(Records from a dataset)
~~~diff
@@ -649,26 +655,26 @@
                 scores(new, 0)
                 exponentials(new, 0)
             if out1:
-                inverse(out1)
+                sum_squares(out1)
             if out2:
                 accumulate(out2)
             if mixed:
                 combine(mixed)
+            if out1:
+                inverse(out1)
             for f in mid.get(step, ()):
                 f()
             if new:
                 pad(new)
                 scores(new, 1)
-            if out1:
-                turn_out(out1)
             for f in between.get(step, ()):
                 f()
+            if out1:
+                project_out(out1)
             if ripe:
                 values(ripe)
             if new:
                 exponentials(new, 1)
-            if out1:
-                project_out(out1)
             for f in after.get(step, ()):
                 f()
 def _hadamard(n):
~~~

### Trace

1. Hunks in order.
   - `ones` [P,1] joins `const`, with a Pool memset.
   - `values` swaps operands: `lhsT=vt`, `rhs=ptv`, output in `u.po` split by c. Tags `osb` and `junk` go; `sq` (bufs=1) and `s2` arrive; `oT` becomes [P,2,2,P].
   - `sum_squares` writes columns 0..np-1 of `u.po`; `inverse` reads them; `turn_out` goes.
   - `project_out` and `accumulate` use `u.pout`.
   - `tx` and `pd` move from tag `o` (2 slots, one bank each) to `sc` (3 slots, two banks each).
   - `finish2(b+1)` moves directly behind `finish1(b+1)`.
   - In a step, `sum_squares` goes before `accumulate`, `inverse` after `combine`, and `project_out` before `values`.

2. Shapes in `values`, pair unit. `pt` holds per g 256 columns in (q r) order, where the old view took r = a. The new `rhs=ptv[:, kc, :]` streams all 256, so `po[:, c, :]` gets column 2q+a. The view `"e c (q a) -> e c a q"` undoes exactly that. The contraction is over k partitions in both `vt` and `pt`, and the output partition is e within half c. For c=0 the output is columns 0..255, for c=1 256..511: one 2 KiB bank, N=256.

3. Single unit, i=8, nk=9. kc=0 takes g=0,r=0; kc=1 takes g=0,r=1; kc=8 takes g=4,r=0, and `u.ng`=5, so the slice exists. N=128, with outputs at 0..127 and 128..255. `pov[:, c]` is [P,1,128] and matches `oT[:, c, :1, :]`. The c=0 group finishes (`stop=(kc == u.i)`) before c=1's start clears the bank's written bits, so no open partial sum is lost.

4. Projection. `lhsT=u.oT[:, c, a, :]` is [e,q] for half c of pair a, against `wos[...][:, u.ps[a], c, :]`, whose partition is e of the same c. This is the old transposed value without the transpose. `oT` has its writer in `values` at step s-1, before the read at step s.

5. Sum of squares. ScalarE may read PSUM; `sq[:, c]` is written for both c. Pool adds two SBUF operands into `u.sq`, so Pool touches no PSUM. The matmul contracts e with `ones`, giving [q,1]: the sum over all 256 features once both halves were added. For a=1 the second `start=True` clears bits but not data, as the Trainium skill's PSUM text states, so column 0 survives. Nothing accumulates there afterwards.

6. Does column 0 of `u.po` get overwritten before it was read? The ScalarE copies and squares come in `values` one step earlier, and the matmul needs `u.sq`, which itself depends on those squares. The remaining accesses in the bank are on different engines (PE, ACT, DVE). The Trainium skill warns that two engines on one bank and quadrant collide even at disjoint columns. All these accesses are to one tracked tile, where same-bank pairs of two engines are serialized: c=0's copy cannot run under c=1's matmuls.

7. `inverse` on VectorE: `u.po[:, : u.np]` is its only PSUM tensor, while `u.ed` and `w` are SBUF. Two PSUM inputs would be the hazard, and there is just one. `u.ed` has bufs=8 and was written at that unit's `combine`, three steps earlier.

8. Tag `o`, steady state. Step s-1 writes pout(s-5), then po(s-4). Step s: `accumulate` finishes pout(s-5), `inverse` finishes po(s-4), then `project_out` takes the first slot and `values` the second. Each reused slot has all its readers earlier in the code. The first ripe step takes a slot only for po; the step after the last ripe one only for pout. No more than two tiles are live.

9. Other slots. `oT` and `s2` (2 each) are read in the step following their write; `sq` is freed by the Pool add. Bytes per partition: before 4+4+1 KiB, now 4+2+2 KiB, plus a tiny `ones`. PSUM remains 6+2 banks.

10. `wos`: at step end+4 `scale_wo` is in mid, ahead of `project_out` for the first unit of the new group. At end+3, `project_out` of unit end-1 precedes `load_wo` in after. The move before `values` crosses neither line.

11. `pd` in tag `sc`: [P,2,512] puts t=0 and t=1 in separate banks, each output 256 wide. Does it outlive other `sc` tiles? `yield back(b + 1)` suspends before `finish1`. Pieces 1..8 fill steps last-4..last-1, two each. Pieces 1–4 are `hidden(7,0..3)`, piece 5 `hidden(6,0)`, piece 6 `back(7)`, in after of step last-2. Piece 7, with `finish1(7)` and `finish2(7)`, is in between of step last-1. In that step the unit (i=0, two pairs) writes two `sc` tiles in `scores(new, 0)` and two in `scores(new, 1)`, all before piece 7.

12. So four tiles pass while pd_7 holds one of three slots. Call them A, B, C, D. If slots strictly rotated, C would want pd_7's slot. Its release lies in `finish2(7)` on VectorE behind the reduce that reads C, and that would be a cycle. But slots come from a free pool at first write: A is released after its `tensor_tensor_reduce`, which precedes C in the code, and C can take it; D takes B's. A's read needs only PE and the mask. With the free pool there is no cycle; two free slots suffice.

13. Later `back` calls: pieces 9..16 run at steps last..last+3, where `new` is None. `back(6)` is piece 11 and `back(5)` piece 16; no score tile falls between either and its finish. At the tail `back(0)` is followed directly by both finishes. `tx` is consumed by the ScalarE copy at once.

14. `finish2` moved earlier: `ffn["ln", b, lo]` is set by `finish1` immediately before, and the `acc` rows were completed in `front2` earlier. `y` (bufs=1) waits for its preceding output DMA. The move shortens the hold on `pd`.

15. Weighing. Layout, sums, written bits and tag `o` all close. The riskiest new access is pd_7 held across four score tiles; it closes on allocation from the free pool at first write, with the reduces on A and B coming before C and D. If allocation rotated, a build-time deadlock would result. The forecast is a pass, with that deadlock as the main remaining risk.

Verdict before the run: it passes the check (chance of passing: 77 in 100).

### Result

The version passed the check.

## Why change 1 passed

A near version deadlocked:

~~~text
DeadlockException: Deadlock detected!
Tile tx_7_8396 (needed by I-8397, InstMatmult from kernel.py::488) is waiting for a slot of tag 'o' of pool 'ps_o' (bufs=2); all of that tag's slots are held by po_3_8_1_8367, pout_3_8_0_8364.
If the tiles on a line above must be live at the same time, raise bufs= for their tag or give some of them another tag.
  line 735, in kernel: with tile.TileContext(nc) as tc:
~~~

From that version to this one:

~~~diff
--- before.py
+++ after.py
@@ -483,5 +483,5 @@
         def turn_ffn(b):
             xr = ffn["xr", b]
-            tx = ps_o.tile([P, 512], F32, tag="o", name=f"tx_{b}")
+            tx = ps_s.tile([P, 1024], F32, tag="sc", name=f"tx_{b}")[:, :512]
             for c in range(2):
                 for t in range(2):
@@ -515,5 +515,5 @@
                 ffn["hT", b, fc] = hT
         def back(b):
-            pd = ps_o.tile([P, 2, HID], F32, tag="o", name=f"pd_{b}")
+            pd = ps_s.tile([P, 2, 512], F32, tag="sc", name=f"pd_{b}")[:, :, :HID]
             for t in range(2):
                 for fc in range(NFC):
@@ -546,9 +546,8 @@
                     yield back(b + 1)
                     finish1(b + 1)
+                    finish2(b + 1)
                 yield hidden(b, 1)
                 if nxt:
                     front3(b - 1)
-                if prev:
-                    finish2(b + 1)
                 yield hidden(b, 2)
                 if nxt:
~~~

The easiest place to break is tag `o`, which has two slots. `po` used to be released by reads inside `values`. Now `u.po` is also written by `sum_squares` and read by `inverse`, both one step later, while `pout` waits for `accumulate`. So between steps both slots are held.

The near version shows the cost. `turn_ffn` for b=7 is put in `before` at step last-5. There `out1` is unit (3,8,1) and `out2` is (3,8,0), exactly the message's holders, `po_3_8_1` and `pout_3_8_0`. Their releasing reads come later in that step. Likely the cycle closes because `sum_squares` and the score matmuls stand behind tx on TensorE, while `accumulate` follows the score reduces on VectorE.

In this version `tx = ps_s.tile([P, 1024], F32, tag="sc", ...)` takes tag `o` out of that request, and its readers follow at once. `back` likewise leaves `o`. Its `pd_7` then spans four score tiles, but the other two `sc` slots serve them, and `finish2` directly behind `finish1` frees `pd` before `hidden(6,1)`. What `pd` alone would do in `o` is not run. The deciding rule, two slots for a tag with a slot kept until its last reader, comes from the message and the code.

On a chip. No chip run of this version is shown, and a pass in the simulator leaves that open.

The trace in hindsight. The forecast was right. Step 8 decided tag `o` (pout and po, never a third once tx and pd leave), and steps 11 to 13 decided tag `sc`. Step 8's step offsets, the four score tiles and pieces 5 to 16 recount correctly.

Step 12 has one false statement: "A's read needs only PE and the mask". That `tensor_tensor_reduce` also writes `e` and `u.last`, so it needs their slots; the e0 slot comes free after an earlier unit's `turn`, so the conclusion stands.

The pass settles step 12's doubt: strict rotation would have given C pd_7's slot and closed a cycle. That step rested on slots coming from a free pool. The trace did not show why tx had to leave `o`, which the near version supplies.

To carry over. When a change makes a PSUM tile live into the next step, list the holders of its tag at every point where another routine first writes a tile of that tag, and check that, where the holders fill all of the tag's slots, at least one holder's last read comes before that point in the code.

• _What to work on_
Count the lines in the records above that contain the word "goes", and reply with that number alone.

• _Response below_
2